After a lengthy absence from the slums of Fontainhas, the physical setting of his trilogy on impoverished marginalized humanity personified by Cape Verdean immigrants —"Ossos" (1997), "In Vanda’s Room" (2000), "Colossal Youth" (2006)— Portuguese filmmaker Pedro Costa returns with "Horse Money." We re-connect with Ventura, the window to the souls of ‘youth,’ who appears physically and psychologically drained since we’ve last seen him, resting peacefully on Vanda‘s bed. The familiarity of the setting, Ventura’s screen presence as magnanimous and magnetic as ever, and Costa’s pictorial mise-en-scène, are stalwart reminders of the same universe. But something is undeniably, remarkably and a touch frighteningly different in the air. "Horse Money" is situated on some metaphysical plane, twice removed from the ramshackle physicality of its three predecessors, but through Ventura, newcomer Vitalina, a stupendous musical montage and a meeting in an elevator, still spiritually entwined with the same material world. One can’t be too sure if much of what transpires takes place in the past, present, projection, lucid dream or vivid nightmare, but its therapeutic qualities cannot be denied. Tremendously evocative and inherently enchanting, “Horse Money” is one of the year’s most profound films and an essential step forward for both Ventura the Cape Verdean, and Pedro Costa the artist.

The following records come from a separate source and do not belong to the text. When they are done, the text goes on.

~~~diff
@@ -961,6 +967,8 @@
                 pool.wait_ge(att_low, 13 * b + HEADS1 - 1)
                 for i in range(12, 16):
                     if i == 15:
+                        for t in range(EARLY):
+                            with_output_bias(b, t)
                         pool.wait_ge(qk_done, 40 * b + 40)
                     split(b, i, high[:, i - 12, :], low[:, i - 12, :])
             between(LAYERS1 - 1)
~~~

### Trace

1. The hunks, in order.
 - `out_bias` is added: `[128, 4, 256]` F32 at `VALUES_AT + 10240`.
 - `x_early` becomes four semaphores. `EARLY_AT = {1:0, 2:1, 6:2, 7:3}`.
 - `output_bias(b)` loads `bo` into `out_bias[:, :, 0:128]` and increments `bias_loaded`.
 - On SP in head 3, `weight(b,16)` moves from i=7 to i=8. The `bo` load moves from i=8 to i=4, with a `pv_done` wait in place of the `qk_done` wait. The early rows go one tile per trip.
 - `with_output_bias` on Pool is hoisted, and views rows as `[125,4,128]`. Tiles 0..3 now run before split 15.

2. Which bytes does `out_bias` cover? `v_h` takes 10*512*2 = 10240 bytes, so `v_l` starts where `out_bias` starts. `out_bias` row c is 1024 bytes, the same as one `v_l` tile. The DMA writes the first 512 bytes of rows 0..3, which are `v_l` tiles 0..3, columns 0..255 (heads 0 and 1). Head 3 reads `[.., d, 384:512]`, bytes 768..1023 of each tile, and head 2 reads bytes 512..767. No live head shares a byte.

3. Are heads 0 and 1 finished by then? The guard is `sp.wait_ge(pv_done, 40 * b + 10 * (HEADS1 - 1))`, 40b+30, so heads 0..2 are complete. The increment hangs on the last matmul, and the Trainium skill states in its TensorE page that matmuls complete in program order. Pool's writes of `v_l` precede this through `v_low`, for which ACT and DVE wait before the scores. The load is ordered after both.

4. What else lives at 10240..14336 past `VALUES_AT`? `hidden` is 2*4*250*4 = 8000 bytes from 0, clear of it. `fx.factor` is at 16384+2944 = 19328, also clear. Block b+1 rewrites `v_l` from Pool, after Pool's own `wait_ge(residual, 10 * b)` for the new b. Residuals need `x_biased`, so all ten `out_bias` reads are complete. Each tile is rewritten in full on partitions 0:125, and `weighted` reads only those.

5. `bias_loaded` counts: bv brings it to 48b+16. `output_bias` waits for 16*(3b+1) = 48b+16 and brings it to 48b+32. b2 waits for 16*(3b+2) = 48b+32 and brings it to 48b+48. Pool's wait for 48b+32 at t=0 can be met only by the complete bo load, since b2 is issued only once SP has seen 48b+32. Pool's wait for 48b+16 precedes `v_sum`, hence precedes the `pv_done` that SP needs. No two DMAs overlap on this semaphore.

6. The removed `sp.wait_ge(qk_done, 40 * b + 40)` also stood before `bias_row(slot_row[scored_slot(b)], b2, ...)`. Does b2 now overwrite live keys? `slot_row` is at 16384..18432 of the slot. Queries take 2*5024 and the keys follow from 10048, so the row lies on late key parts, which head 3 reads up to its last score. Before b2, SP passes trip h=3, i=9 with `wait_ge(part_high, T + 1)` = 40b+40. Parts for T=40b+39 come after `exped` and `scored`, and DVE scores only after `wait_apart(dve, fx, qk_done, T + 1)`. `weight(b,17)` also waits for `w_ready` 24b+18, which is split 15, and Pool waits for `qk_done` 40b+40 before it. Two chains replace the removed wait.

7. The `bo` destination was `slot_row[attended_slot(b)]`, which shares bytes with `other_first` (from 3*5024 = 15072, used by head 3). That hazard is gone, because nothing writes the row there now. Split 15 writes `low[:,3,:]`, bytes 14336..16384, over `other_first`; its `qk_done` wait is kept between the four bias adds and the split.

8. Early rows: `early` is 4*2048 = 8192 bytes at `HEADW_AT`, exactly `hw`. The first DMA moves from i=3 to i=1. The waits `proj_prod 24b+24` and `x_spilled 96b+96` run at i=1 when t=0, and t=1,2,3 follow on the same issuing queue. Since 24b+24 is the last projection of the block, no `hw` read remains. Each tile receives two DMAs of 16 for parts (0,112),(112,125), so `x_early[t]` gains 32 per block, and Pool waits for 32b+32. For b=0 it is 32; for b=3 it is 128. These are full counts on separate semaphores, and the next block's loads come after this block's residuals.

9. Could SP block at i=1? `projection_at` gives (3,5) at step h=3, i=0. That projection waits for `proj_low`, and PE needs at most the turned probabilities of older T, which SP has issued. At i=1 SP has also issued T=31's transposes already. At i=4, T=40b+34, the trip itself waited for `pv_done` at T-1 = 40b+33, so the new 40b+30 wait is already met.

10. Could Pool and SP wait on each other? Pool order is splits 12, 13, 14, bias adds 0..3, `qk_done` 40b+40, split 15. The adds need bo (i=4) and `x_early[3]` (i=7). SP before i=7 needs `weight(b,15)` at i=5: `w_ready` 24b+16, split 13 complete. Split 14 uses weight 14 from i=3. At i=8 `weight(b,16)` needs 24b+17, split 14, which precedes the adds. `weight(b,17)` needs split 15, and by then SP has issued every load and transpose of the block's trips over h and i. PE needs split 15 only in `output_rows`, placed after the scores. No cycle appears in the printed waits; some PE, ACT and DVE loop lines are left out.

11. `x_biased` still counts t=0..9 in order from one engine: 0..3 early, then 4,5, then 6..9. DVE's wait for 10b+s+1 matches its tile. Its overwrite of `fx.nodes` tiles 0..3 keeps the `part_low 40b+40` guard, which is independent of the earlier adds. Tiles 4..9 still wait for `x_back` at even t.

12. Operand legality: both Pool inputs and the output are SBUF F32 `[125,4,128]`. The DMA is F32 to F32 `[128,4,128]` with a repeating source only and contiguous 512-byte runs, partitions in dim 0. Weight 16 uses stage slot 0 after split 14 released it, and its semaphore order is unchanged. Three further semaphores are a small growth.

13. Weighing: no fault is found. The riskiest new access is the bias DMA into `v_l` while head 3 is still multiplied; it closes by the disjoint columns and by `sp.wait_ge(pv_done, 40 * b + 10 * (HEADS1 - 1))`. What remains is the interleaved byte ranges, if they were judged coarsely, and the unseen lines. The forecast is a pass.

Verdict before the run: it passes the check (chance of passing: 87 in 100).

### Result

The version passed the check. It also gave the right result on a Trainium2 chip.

For a film so utterly unconcerned with conventional narrative, we’ll try not to be pedantic in terms of plot. The first images of “Horse Money” are half a dozen photographs circa early 1900s New York, taken by Jacob Riis, another artist very much concerned with exposing impoverishment and class disparity through image. After this soundless and nostalgic prologue, we see Ventura dragged through a hallway down toward what is only alluded to as a hospital but eerily resembles a jail cell. Constantly trembling as a side effect of the pills he is taking for his “nervous disease,” Ventura is visited by friends and relatives. He explains in voiceover the sufferings of these people, usually resulting from or causing some physical ailment (epilepsy, post traumatic stress, etc.), and poetically abridges the collective sentiment as a consequence of “the mould in the walls.” Questioned by a doctor, it’s clear that Ventura’s mind is frozen at a crucial moment in his past: March 11, 1975, when he was 19 years old and when his sliced-open head needed 93 stitches. At night, he is visited by a man in a red shirt who softly says “confess.”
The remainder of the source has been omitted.